U-Net Results Visualization

ModelIoU Score
U-Net on Validation Set0.91
SimVP + U-Net on Validation Set0.21

Potential Improvements

Extended Training Epochs

Increasing the training epochs for the SimVP model from 5 to 25, especially with unlabeled data, improved the Jaccard Coefficient of our linked model from 0.17 to 0.21. This suggests that extended training allows the model to more effectively learn dataset dynamics, enhancing frame prediction accuracy.

Alternatives to Self-Supervised Learning

Focusing on refining the U-Net model could be an alternative to self-supervised learning. A more accurate U-Net can generate better masks for unlabeled data, creating a stronger labeled set for SimVP training. This approach leverages U-Net’s segmentation precision to improve SimVP input quality.

Integration of Autoregressive Architecture

Integrating an autoregressive architecture into SimVP [4] could capture sequential dependencies more effectively, potentially enhancing the model’s temporal prediction accuracy. This modification aims to boost frame prediction reliability in complex video sequences.

Conclusion

In this article, we presented our approach to semantic segmentation on realistic video using the U-Net and SimVP models.
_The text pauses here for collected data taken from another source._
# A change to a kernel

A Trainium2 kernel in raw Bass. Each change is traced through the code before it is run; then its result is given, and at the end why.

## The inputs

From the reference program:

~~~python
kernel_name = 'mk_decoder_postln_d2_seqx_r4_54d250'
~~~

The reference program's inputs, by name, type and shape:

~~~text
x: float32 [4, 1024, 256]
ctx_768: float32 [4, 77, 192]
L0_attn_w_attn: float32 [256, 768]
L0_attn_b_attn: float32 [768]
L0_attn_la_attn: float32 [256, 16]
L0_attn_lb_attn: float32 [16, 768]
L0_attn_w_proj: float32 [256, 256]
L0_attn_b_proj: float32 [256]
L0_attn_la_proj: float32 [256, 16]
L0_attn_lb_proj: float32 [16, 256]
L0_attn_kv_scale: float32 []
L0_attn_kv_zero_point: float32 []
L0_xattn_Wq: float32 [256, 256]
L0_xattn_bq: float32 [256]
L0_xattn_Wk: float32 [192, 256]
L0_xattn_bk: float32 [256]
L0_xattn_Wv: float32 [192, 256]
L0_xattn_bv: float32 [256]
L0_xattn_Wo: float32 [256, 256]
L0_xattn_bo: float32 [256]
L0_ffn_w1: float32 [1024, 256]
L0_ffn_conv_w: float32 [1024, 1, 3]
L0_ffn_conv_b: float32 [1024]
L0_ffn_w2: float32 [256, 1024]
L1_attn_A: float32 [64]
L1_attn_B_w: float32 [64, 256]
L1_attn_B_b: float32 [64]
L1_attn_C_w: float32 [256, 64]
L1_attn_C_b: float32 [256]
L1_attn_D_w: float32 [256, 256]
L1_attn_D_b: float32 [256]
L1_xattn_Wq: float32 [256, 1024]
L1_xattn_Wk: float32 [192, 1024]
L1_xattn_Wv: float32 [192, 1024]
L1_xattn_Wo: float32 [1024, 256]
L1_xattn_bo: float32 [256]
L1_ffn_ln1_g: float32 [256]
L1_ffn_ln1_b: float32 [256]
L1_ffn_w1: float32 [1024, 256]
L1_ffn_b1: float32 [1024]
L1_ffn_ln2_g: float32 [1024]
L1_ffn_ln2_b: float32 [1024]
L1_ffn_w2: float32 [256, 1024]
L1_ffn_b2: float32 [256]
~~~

By leveraging frame prediction with SimVP and semantic mask segmentation with U-Net, we achieved promising results in predicting the semantic mask of the 22nd frame using only the first 11 frames.

Our experiments highlighted the importance of extended training epochs, the potential of alternatives to self-supervised learning, and the possibility of integrating autoregressive architectures to further improve performance.

As we continue to explore and refine our approach, we remain committed to pushing the boundaries of semantic segmentation on realistic video data, opening up new possibilities for applications in various domains.